Chest radiography (CXR) can be used as a complementary method for diagnosing/following COVID-19 patients. However, experience level and workload of technicians and radiologists may affect the decision process.
In order to evaluate the performance of radiologists in the detection of COVID-19 radiological features in CXR, manual annotation of a subset of random CXR images was performed by two radiologists using an in-house software. The software presented CXRs from a randomly selected subset and allowed for window center/width adjustment, zooming and panning. Radiologists were asked to label CXRs into one of 4 classes: Normal, Not indicative of COVID-19 (pathological), Indicative of COVID-19 and Undetermined.
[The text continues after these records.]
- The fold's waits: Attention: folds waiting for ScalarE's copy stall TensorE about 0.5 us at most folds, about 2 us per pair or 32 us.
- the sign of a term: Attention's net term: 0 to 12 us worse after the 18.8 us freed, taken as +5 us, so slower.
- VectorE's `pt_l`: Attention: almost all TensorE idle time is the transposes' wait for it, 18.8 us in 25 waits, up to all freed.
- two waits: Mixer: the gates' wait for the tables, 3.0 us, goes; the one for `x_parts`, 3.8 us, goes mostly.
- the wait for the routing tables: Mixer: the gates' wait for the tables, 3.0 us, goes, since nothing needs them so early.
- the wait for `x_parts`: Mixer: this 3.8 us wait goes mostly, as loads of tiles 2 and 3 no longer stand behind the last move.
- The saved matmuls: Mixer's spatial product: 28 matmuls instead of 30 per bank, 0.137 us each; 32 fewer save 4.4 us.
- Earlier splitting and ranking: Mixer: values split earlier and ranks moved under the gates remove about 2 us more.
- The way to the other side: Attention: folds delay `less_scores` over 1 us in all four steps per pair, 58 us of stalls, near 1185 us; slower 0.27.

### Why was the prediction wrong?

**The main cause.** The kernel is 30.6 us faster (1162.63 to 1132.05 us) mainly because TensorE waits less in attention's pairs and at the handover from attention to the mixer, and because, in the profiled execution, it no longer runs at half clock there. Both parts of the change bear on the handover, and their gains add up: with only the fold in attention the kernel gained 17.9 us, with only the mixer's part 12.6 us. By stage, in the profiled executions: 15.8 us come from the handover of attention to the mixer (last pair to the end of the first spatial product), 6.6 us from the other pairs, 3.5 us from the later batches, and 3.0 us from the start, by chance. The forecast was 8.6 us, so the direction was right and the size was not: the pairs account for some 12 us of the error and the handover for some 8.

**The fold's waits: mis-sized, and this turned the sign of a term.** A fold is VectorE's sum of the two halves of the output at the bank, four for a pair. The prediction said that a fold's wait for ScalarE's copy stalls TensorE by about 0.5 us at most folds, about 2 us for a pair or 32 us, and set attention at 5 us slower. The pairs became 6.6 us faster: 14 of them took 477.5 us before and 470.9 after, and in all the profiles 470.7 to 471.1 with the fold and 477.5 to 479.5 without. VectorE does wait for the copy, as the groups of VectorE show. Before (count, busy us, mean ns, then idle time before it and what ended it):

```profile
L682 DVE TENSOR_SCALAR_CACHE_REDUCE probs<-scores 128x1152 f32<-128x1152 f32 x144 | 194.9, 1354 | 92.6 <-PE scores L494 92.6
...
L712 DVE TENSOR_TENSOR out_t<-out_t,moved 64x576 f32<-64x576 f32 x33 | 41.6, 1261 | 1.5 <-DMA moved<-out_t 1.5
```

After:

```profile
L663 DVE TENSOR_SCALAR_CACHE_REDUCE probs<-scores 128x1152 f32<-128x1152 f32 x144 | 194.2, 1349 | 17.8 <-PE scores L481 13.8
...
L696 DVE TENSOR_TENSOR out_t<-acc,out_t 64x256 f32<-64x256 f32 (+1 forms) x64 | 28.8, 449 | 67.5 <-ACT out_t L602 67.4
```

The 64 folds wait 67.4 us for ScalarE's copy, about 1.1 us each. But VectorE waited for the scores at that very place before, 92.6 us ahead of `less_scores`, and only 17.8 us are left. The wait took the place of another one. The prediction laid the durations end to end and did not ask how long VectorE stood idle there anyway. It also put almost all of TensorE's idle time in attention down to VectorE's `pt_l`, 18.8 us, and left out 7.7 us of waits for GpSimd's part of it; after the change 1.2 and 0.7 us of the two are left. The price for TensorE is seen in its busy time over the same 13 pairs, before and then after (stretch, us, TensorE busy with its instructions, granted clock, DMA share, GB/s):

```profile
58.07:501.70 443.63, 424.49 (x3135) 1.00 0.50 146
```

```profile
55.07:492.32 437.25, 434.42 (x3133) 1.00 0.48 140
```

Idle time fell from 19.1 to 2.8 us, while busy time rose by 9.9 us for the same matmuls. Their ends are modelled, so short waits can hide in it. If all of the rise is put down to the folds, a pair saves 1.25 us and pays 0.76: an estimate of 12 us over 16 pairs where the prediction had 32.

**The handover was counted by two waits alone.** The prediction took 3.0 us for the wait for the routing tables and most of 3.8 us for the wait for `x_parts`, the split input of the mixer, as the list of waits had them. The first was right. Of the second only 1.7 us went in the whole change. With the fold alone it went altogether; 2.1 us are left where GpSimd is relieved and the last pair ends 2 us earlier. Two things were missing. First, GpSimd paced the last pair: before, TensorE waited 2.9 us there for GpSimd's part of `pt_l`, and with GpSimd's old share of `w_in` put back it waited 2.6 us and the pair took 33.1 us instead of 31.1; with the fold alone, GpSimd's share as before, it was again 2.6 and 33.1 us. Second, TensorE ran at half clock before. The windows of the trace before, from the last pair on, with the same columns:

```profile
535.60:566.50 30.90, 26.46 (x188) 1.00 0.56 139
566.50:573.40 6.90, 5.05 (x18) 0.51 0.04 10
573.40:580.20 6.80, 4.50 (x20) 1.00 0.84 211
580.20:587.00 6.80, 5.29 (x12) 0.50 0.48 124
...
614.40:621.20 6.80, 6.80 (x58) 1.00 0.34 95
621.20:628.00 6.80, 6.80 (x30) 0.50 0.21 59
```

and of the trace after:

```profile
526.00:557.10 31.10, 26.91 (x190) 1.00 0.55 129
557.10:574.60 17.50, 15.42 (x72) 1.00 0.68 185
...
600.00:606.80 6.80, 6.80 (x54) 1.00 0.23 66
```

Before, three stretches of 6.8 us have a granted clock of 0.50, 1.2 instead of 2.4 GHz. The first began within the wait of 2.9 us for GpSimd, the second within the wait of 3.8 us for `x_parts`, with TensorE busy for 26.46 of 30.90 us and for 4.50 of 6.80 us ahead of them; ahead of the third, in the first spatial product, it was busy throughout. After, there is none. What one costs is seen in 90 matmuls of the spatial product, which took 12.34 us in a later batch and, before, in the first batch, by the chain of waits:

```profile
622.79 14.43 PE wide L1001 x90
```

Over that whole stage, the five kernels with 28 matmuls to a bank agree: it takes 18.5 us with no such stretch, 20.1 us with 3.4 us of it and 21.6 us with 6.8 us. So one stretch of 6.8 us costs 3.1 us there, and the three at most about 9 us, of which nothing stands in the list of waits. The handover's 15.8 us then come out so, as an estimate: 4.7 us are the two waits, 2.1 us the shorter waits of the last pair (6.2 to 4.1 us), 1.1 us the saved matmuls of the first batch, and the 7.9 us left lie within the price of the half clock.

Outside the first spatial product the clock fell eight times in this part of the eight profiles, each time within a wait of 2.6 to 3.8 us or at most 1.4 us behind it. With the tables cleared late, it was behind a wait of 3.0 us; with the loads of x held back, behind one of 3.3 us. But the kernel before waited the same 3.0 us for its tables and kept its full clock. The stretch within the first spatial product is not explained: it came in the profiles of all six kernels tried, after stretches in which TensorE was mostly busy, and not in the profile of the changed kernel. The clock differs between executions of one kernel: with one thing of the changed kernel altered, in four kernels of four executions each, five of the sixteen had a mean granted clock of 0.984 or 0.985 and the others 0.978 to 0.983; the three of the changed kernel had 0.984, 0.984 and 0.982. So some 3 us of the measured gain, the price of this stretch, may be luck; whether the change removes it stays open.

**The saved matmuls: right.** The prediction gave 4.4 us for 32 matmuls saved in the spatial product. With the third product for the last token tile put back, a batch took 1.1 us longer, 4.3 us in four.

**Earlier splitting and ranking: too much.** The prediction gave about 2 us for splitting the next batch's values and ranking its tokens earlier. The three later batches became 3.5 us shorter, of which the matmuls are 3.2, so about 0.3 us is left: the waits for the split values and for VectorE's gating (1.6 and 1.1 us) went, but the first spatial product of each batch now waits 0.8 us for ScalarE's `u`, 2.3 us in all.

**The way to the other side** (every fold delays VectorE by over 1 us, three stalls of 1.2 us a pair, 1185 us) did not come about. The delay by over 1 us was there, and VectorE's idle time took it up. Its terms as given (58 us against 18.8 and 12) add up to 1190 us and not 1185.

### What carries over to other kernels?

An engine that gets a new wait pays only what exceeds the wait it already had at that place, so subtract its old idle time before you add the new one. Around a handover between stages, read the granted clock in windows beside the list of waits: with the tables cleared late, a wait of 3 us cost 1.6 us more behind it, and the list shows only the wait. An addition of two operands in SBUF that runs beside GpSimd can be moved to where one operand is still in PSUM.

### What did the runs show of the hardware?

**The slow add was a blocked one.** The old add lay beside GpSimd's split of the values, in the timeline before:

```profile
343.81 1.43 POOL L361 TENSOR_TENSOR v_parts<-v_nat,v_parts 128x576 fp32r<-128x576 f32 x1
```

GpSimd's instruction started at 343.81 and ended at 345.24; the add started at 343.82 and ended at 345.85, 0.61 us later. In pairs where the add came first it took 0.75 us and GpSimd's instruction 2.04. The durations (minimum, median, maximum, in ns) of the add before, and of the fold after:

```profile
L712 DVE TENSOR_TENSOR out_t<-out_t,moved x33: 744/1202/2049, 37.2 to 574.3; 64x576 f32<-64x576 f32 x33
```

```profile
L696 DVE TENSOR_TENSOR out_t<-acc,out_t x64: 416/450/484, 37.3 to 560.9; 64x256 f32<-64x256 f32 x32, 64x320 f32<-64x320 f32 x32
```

The Indicative of COVID-19 class was defined as CXRs where the patient presented findings indicative of COVID-19, namely bilateral pulmonary opacities of low/medium density. The Undetermined class was defined as CXRs where the patient presented findings that could be indicative of COVID-19 but which could also be indicative of another condition, namely unilateral lung opacities, diffuse bilateral opacities of ARDS pattern or diffuse reticular opacities. The Not indicative of COVID-19 (pathological) class was defined as CXRs where the patient presented findings indicative of any other pathology except for COVID-19. CXRs where the patient presented medical devices were classified as Normal if the underlying pathology was not visible. Additionally, CXRs without sufficient quality for visual assessment by the radiologists due to bad image quality, patient positioning or any other factors could be labelled as Compromised for exclusion.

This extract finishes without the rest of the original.